■ Data for this exercise ■

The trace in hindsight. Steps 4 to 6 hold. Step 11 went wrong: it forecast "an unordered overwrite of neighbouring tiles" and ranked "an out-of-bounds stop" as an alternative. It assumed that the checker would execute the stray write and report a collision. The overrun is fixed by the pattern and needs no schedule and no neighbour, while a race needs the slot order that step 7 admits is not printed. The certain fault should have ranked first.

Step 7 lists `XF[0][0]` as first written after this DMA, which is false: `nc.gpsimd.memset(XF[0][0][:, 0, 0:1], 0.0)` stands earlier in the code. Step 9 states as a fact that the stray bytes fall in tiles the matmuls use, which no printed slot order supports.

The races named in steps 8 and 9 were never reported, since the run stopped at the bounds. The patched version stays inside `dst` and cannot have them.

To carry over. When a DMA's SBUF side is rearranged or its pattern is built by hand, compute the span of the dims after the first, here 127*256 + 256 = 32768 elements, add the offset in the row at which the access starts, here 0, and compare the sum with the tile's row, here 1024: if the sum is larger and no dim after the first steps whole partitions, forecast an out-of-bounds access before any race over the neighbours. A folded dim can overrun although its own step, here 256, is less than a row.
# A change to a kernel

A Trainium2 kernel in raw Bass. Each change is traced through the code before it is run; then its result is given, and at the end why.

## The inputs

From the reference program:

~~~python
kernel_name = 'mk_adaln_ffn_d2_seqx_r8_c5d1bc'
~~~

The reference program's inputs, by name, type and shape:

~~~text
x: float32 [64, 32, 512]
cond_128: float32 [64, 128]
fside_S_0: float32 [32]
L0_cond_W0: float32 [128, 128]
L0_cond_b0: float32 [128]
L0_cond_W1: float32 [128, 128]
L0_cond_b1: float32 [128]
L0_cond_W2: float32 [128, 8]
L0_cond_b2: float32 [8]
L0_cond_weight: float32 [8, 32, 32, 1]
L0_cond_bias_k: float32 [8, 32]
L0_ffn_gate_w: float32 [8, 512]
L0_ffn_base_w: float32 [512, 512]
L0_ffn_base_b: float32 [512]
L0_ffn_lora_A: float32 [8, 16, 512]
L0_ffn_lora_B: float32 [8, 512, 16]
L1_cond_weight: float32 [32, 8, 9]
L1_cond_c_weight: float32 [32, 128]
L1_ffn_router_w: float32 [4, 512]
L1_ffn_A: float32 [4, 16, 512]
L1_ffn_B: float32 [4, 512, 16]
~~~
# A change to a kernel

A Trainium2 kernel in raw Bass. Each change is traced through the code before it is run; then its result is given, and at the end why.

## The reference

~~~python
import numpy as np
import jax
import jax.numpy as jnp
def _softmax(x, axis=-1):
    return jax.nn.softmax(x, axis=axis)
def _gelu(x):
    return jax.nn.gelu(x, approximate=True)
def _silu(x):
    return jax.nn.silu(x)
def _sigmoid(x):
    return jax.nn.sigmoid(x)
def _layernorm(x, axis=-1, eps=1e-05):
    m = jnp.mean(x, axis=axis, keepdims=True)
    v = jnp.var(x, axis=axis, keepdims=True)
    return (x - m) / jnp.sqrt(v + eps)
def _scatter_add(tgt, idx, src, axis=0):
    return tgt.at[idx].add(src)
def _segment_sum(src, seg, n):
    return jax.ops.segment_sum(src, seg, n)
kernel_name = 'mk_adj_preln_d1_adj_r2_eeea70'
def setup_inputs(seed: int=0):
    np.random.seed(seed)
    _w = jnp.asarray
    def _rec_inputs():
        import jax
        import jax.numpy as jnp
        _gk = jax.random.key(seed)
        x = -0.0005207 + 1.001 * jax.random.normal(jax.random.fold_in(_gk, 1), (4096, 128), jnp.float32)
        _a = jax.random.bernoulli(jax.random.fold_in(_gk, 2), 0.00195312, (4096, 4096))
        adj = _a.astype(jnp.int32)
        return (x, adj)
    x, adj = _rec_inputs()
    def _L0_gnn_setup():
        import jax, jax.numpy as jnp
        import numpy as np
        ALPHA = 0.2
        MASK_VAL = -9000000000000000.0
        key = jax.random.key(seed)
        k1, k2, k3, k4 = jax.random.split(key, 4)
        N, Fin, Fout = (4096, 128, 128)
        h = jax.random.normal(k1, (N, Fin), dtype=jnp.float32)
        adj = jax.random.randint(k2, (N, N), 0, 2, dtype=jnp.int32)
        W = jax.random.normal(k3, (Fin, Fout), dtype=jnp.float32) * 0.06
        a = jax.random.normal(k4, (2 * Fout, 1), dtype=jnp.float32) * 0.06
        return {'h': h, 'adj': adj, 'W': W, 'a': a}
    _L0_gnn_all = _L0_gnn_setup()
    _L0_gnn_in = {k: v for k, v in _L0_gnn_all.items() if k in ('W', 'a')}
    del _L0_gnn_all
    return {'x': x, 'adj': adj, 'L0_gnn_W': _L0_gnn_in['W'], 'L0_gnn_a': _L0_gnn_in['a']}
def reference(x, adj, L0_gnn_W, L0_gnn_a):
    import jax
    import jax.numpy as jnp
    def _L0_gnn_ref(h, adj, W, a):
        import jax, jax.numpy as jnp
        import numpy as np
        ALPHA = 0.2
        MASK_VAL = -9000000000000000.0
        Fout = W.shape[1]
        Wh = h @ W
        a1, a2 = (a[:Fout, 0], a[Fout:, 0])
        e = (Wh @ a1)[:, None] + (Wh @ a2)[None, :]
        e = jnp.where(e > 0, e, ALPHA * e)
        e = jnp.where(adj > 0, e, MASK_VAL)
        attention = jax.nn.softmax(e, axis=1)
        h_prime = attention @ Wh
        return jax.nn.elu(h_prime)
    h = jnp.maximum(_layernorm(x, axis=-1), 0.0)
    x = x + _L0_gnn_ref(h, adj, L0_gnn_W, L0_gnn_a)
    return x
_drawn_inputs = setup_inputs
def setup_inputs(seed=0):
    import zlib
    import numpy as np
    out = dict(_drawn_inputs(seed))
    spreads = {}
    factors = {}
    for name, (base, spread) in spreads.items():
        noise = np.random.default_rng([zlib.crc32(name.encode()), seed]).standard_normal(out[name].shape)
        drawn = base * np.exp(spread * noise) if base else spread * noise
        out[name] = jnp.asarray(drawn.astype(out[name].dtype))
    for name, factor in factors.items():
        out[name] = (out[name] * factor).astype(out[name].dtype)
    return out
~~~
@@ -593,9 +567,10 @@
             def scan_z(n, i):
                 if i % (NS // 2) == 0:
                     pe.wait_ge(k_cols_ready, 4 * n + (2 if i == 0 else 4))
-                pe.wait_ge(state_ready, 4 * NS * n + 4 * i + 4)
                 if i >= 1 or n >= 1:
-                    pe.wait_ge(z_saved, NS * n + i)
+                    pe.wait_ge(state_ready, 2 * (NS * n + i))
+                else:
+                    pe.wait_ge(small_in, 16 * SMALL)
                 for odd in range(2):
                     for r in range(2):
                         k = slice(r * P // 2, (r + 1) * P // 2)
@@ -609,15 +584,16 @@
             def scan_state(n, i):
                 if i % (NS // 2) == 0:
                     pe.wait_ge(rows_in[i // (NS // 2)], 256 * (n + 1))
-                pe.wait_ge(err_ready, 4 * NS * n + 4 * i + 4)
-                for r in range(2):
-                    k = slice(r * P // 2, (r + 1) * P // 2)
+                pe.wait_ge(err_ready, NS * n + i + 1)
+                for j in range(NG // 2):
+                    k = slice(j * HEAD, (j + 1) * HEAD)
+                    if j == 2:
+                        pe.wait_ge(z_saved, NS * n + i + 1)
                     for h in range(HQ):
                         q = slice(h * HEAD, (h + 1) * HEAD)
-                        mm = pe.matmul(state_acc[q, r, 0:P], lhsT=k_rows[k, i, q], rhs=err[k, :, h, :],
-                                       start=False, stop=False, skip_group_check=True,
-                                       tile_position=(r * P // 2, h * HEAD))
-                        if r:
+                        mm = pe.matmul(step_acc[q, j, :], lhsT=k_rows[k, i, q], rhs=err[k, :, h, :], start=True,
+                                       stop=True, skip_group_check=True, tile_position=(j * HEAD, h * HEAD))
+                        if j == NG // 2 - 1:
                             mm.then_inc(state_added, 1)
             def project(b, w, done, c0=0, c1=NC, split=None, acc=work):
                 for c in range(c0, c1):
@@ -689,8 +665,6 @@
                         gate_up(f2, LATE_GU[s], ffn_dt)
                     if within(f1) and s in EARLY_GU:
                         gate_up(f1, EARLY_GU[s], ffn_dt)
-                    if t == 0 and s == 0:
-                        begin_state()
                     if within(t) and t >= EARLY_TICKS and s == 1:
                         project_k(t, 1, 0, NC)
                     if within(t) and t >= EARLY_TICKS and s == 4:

■ Exercise description ■
Copy out, exactly and alone, the lines of the entries above between the ones holding "e = (Wh @ a1)[:, None]" and "pe.wait_ge(state_ready, 4 *", inclusive.

■ Answer section ■
        e = (Wh @ a1)[:, None] + (Wh @ a2)[None, :]
        e = jnp.where(e > 0, e, ALPHA * e)
        e = jnp.where(adj > 0, e, MASK_VAL)
        attention = jax.nn.softmax(e, axis=1)
        h_prime = attention @ Wh
        return jax.nn.elu(h_prime)
    h = jnp.maximum(_layernorm(x, axis=-1), 0.0)
    x = x + _L0_gnn_ref(h, adj, L0_gnn_W, L0_gnn_a)
    return x
_drawn_inputs = setup_inputs
def setup_inputs(seed=0):
    import zlib
    import numpy as np
    out = dict(_drawn_inputs(seed))
    spreads = {}
    factors = {}
    for name, (base, spread) in spreads.items():
        noise = np.random.default_rng([zlib.crc32(name.encode()), seed]).standard_normal(out[name].shape)
        drawn = base * np.exp(spread * noise) if base else spread * noise
        out[name] = jnp.asarray(drawn.astype(out[name].dtype))
    for name, factor in factors.items():
        out[name] = (out[name] * factor).astype(out[name].dtype)
    return out
~~~
@@ -593,9 +567,10 @@
             def scan_z(n, i):
                 if i % (NS // 2) == 0:
                     pe.wait_ge(k_cols_ready, 4 * n + (2 if i == 0 else 4))
-                pe.wait_ge(state_ready, 4 * NS * n + 4 * i + 4)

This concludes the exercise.